Mercer thought of the .38 caliber revolver he kept in the drawer by the bed. Maybe that would be the best way, the easiest way. Better that than—

He stopped.

What am I thinking? It's
not
over! I'll fight this! Stonewall any questions, deny any and all allegations. Sims are
my
property, and it will take years—decades!—before someone can say otherwise. And that someone will be the Supreme Court of the United States, because that's how far I'll take it. And I'll win that fight.

Oh, no. This is not over.

31

FAR HILLS, NJ

Ellis stared at the screen, fascinated, shouting, “They've done it! They've
done
it!”

He didn't know whether to laugh or to cry. He didn't know what tomorrow would bring, or even what the rest of today would hold, but everything in his life was going to be different from now on. If nothing else, today promised a brighter future for the sims of the world.

His phone rang. “Ellis,” said a deep voice he immediately recognized.

“Zero! Congratulations! I just saw the film of the birth. Tragic about poor Meerm, but uploading the film to Eckert was a brilliant move. Where are you?”

“At the front gate.”

That startled Ellis. And something about Zero's voice wasn't right. “I'll open it right away. Have you got the baby with you?”

“No. But I have questions. A
lot
of questions.”

Ellis's stomach plunged: He'd been dreading this moment, dreading it for decades. “Yes, I suppose you do. I'll open the gate.”

He pressed a button on a wall unit that operated the gate mechanism, then went to a front window to watch a black van climb the long winding driveway to the house. The cook and the maid had the day off; he'd planned to visit Robbie and Julie later, but he might have to delay that.
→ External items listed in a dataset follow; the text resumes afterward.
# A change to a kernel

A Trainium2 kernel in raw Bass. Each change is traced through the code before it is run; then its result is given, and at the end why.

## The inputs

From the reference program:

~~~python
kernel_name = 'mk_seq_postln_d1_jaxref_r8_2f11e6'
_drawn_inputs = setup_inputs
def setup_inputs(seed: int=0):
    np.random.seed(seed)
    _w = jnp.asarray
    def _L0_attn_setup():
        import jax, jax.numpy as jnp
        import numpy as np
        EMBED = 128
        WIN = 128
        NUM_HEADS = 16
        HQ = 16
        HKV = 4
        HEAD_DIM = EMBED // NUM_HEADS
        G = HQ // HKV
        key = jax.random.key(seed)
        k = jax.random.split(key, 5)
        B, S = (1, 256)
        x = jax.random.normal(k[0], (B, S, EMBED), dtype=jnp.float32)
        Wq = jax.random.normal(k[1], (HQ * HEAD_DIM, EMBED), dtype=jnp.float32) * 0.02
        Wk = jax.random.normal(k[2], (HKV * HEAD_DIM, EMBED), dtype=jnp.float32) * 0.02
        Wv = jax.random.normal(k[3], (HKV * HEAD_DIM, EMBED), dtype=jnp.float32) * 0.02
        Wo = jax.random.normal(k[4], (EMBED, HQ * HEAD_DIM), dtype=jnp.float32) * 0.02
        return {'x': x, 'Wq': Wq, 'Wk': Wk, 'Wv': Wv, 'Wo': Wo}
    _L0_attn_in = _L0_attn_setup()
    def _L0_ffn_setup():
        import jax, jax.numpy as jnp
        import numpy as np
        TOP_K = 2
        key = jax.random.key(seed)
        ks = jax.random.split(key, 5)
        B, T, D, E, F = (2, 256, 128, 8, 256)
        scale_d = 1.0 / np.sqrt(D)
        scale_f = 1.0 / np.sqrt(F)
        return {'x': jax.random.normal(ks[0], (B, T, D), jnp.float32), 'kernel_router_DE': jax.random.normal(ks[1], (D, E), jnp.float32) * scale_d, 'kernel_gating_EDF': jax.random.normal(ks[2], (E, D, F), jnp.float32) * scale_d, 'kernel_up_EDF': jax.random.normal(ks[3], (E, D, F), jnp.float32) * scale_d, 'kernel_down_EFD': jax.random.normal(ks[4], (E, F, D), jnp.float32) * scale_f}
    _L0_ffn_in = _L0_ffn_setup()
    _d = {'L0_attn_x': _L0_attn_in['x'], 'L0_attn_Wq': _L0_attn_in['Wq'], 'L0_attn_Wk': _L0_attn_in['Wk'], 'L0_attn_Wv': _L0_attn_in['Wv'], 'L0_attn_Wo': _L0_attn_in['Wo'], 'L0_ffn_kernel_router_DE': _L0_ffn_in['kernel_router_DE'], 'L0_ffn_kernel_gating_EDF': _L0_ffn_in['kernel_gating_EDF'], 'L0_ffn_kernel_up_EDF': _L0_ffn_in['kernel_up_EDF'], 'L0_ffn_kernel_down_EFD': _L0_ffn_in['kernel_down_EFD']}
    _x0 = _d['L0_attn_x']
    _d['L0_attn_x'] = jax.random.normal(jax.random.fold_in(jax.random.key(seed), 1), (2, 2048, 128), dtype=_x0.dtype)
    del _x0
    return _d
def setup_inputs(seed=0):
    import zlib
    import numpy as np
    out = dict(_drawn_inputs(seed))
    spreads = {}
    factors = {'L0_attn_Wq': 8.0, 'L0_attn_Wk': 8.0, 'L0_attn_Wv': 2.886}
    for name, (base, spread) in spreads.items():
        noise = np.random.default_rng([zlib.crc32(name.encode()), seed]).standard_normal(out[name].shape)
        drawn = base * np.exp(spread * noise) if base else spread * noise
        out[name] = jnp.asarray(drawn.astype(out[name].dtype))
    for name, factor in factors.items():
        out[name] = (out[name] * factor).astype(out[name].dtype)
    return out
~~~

Ellis stepped outside as the van pulled to a stop before the front door. Zero alighted immediately and Ellis was surprised to see that he'd removed his mask, his simian features naked to the world. He walked past Ellis without a word, without a handshake, without even eye contact, and stepped into the foyer. A man and a woman emerged—Romy Cadman and Patrick Sullivan, looking perplexed. Ellis introduced himself and welcomed them. The last to debark were Kek and an aging sim, but they did not approach.

“You two are welcome inside,” he said.

“No, sir,” said the sim. “We stay. Good air.”

“As you wish.”

As Tome and the mandrilla wandered out onto the frosty lawn, Ellis stepped back inside and faced his guests.

“Can I offer anyone some—”

“You've seen the film,” Zero said, his voice thick. “Meerm's baby is a girl, a very human-looking girl. Dr. Cannon told me she should look more like a sim and she told me why. She also gave me a possible explanation for why the baby looks so human. She didn't want to believe it and neither do I. Do you know what I'm talking about?”

“Yes, I believe I do.”

“Then tell me it's not true!”

“I only wish I could.”

Zero lunged toward him, teeth bared, hands clawing forward. Ellis braced himself for the impact.